Choose backup destination and compression

Scheduling Automated Backup in WordPress using BackWPup

Click on Schedule tab and choose how often do you want to backup your site. You can schedule it to run monthly, weekly, or daily basis by choosing WordPress Cron option. Alternatively, you can choose to manually run the job, so that you can create on-demand backups of your site. For advance level users there are more choices like using a URL to start the job externally using some other software or starting the job using WP-CLI, a command line interface for WordPress. For beginner level users we would highly recommend scheduling a daily or weekly backup by choosing WordPres Cron option.

Scheduling automatic backups in WordPress using BackWPup

What to Backup?

Click on DB Backup tab to select which tables you want to be included in the backup. Sometimes WordPress plugins create their own tables into your database, most of the time this data is not crucial and you may not need it. Unchecking these tables will reduce your backup size. However if you don’t know what you are doing, then keep all tables selected.

Select or exclude tables from backup job

Under the Files tab you can select which directories and files you want to include in the backup job. We would recommend that you do not backup core WordPress files. Instead, only backup your wp-content/uploads folder. Uncheck Backup root folder. Exclude any folders in wp-content folder that you don’t want. For example, sometimes plugins will create their own directories inside wp-content folder to store plugin data. You can exclude these folders if you want.

Select or Include files and directories from backup job

Saving WordPress Backups To Dropbox

Depending on what you chose as destination for your backup, you will see a tab for it. In this tutorial we will show you how to automatically upload your WordPress backup to Dropbox using BackupWP plugin. So click on Dropbox tab and then click on Reauthenticate (full Dropbox).

Authenticate with Dropbox to save your backups to Dropbox

This will take you to the Dropbox website where you will be asked to provide your username and password.

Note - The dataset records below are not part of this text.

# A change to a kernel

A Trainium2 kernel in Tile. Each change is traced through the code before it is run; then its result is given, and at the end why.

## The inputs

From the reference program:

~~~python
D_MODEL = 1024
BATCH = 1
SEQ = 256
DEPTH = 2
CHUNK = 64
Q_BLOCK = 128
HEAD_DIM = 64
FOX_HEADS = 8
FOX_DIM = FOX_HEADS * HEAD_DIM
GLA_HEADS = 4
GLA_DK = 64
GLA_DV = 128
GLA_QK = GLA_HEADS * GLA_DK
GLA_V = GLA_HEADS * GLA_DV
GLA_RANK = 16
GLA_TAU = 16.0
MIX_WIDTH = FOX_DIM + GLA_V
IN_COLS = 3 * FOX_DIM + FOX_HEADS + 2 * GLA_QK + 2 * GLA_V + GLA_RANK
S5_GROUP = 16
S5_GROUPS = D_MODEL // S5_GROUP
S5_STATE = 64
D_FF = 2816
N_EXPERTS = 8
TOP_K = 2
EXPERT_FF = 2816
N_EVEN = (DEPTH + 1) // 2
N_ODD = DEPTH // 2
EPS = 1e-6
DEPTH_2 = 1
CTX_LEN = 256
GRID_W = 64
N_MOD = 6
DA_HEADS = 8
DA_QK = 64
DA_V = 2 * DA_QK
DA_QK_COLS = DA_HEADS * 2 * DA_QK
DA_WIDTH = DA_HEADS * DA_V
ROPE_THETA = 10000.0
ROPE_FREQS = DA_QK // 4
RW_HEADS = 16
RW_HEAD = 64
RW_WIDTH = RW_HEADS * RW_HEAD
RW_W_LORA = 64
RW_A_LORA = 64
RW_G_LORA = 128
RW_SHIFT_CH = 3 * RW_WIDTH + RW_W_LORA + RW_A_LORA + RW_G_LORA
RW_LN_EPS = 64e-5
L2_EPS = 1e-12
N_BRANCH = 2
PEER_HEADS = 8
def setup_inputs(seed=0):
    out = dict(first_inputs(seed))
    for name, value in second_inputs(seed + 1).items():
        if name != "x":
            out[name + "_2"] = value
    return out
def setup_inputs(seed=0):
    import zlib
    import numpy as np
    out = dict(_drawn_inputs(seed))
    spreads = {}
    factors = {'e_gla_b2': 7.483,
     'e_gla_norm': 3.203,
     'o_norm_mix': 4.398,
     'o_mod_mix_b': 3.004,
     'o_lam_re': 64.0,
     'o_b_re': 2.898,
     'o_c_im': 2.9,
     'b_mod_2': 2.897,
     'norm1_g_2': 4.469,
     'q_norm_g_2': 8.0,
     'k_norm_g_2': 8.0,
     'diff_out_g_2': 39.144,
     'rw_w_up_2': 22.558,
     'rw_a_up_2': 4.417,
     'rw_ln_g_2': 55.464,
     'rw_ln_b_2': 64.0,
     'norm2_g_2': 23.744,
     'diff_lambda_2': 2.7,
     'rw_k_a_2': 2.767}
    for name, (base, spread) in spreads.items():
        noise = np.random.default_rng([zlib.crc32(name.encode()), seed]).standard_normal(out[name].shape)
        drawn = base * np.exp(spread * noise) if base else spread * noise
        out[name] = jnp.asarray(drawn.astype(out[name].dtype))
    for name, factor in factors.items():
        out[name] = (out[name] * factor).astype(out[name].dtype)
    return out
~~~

After signing in, DropBox will ask for your permission to grant BackWPup access to your DropBox account.

Giving BackWPup Access to your Dropbox account

After that, the plugin will take care of the rest.

Creating Multiple WordPress Backup Jobs using BackWPup

You can create multiple backup jobs with BackWPup. For example, you can create a scheduled job to run on a daily or weekly basis to backup your WordPress Database and another job to run manually for backing up your WordPress files only. You can see all jobs created by you on BackWPup » Jobs page. You can run any of the backup jobs by clicking on Run Now link below the job, even for scheduled jobs. You can also edit settings for a job or delete it entirely.

Creating and managing multiple Backup Jobs

Running a Backup Job

When you execute a Backup Job manually by clicking on Run Now link, BackWPup will display the backup progress. Clicking on display working log, you can see what is going on in the background. If for some reason the backup job fails, then this log will also display the reason. You can also abort a job during the progress by clicking on abort button.

Running a manual backup job in BackWPup

Troubleshooting WordPress Backup Jobs in BackWPup

Running a backup job may cause extra load on your hosting server. This may result in unfinished backup jobs. Also on most shared hosting services, there is a limit on how much time or memory a script can consume. When your server stops BackWPup for crossing the time or memory limit, it waits for 5 minutes and then resumes the process. In this case, it would take a while for a backup job to finish.

The first thing you should do is increase your PHP memory limit, then go to BackWPup » Settings and click on the Jobs tab. Increase Maximum number of restries for job steps option. The default value is 3, you can increase it to 5 and see if this works for you. After that scroll down to Reduce server load option and select medium or minimum server load options.

Increasing memory and reducing server load for BackWPup

Final Thoughts

You are probably wondering if a good free plugin like BackWPup exist, then why do people pay for plugins like BackupBuddy or VaultPress. One of the reason is support. When you pay for a product, then you are guaranteed to get support. Another thing that we notice with both BackupBuddy and VaultPress is that they offer malware scanning. We use VaultPress because it is a 100% managed service. The backup is stored in their cloud server, and it is a pretty fool-proof setup.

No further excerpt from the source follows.